CY7C1297H specifications

The Cypress CY7C1297H is a high-performance synchronous static random-access memory (SRAM) that offers an optimal solution for various memory applications, particularly in communication and networking devices. Designed as a part of the Cypress family of SRAMs, the CY7C1297H encompasses advanced features that significantly enhance its performance and efficiency.

One of the standout features of the CY7C1297H is its high density, providing 128 megabits of storage capacity. This ample memory size allows it to support a wide range of applications, especially in complex systems where large data buffers are crucial. The architecture is built on advanced CMOS technology, ensuring low power consumption and high speed. The device operates at frequencies up to 166 MHz, enabling fast data access and processing, which is vital for high-speed networking applications.

The CY7C1297H SRAM also supports synchronous interface, ensuring that data transfers are synchronized with clock cycles, thus eliminating delays associated with asynchronous memory types. This synchronous operation enhances the performance of high-speed systems by reducing cycle time and increasing throughput. The device utilizes a burst mode feature, allowing for sequential data access without the need for repeated address inputs, which further boosts efficiency during data retrieval.

Additionally, the CY7C1297H comes with an advanced write operation capability, including features such as byte-write and latch control, enabling partial updates and reducing system overhead. This flexibility is especially beneficial for applications requiring dynamic memory updates such as packet processing and buffering in sophisticated communication environments.

In terms of power management, the CY7C1297H is designed with low standby and active power consumption characteristics. This not only contributes to lower energy costs but also extends the lifespan of the device, making it suitable for battery-operated systems.

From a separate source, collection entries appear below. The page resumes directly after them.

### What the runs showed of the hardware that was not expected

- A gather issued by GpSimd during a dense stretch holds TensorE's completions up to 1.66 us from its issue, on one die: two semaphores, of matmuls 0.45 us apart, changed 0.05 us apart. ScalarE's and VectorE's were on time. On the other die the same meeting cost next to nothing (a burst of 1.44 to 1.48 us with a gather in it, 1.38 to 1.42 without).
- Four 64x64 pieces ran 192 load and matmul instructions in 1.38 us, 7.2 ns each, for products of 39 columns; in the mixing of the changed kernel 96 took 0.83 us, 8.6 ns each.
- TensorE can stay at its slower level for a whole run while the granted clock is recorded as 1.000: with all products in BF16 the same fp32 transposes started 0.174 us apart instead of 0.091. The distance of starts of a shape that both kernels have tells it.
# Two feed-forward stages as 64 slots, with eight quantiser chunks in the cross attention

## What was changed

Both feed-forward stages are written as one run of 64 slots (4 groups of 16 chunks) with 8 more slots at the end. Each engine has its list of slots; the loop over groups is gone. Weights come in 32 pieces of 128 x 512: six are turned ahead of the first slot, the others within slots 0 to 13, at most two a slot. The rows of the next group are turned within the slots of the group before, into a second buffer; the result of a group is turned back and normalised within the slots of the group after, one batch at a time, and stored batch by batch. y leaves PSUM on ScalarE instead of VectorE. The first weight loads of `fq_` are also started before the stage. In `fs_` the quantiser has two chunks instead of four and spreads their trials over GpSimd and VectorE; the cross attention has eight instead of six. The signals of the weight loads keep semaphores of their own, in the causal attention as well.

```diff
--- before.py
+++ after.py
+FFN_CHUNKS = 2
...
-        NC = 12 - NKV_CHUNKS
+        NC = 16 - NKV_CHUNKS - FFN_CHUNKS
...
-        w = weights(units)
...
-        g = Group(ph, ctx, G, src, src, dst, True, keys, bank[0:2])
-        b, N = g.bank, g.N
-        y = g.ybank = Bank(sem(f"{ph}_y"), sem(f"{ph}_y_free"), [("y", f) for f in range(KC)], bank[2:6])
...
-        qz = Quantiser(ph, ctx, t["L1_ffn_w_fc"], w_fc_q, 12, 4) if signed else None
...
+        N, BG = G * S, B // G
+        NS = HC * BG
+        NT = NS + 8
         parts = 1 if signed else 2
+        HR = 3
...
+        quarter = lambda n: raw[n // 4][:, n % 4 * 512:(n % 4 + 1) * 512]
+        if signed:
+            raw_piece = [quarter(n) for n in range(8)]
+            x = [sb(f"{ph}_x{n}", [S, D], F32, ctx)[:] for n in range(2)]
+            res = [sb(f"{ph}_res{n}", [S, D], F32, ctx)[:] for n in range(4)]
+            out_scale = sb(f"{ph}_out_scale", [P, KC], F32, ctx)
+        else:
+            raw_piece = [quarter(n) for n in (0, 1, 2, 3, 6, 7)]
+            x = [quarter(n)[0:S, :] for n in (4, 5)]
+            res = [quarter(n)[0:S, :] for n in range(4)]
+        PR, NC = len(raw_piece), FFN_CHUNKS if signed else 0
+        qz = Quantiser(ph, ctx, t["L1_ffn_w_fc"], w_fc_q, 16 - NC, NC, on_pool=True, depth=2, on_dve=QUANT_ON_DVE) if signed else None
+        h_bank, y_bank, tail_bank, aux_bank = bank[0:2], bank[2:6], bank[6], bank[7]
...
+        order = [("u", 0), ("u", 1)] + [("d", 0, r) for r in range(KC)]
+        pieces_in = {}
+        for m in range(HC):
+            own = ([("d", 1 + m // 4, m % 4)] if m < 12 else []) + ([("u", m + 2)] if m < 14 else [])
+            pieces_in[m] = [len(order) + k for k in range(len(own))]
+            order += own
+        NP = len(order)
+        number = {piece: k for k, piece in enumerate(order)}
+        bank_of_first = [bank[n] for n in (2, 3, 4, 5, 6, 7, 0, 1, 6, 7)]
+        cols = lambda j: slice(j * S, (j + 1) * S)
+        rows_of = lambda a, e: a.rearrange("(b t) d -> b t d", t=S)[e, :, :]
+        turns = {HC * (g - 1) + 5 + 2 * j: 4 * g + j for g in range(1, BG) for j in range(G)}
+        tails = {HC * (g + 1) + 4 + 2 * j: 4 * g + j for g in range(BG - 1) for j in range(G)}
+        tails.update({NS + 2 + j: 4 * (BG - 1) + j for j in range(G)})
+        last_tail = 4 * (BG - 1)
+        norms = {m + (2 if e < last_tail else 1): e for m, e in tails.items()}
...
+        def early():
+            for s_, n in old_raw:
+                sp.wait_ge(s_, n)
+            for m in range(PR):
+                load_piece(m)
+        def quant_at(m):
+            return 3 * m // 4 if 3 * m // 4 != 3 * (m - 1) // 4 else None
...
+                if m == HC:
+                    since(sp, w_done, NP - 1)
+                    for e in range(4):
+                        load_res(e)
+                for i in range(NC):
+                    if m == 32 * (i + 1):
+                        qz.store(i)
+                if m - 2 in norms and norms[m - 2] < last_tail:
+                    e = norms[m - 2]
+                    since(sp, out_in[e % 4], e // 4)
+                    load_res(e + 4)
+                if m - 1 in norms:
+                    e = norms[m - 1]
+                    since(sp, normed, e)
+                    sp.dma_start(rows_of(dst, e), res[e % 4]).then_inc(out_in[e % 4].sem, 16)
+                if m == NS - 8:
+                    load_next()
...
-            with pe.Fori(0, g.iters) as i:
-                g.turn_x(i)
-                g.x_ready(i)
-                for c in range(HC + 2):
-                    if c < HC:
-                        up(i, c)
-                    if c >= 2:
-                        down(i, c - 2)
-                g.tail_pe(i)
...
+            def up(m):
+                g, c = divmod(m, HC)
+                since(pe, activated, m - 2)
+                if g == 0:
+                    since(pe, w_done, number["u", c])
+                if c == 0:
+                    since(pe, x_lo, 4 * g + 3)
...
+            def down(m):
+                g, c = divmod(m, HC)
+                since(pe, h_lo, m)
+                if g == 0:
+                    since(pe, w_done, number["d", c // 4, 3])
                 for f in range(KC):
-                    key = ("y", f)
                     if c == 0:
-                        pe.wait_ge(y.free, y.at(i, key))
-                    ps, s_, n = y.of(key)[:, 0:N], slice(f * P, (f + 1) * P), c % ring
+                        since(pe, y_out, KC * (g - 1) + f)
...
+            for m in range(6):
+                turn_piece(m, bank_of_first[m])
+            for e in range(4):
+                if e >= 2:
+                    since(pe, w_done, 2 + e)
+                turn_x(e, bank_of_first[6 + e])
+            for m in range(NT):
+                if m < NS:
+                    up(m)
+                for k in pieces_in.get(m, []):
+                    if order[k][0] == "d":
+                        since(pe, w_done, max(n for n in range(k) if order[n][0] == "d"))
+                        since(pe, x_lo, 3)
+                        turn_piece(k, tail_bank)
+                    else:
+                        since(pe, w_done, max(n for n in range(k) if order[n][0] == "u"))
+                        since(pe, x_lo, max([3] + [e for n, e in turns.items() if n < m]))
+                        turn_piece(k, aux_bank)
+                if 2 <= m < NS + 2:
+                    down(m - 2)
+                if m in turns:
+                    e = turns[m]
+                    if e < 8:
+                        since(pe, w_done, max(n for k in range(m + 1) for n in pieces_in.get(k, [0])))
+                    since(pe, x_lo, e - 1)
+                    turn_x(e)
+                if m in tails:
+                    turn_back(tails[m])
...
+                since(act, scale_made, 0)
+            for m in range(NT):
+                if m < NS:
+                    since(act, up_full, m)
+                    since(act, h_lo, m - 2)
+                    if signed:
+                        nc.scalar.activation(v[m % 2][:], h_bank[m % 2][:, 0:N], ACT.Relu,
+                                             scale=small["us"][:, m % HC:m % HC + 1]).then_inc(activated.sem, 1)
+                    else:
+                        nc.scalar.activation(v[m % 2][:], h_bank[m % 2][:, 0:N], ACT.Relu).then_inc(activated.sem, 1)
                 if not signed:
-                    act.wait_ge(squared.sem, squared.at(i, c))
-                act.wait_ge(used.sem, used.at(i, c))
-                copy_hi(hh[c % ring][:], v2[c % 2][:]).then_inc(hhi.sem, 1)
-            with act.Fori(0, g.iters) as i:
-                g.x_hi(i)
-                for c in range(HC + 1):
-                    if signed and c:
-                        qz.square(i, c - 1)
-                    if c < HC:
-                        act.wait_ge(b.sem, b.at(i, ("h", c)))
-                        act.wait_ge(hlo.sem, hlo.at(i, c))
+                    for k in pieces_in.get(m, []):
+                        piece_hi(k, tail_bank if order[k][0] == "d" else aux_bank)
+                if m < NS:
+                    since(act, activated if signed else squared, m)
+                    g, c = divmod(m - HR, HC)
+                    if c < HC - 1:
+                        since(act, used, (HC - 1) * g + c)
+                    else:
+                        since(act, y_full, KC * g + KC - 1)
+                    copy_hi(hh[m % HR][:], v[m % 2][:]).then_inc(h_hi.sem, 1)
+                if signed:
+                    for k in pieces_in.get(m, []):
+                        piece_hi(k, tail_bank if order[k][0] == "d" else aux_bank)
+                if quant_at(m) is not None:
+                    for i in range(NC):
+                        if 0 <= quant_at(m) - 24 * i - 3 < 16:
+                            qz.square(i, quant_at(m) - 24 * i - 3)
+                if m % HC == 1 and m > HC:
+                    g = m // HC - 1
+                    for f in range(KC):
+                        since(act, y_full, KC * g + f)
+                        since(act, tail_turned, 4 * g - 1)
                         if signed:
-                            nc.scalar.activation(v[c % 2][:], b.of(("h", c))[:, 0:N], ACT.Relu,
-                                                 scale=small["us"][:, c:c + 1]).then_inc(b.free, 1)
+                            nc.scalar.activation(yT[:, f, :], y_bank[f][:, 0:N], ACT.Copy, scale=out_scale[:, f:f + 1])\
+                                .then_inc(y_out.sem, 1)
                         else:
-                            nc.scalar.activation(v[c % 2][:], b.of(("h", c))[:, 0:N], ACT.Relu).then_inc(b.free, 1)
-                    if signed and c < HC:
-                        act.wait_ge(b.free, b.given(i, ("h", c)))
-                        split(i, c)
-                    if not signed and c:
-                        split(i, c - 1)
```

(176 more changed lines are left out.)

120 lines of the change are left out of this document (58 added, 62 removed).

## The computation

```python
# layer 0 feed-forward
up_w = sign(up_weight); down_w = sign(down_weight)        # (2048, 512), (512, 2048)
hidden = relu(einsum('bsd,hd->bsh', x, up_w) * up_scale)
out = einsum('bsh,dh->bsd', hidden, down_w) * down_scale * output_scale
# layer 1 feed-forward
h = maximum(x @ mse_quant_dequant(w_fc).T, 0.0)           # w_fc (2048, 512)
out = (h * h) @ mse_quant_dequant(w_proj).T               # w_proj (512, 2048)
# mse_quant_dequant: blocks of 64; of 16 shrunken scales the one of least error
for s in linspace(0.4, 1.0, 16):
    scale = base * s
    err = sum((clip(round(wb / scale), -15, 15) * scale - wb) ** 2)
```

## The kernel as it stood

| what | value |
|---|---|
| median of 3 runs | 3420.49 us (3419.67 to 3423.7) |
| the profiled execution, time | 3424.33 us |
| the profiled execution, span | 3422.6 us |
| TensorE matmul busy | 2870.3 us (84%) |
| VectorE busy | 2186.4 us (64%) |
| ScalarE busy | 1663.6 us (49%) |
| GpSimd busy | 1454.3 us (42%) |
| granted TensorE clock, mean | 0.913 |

The package options for the CY7C1297H are diverse, allowing for easy integration into various designs. It is available in both leaded and lead-free versions, catering to various environmental and regulatory requirements.

In summary, the Cypress CY7C1297H SRAM is a high-density, high-speed memory solution that excels in synchronous operation, low power consumption, and advanced features such as burst mode access and flexible write capabilities. Its robust performance makes it a top choice for applications in telecommunications, networking, and other data-intensive environments, paving the way for next-generation memory solutions.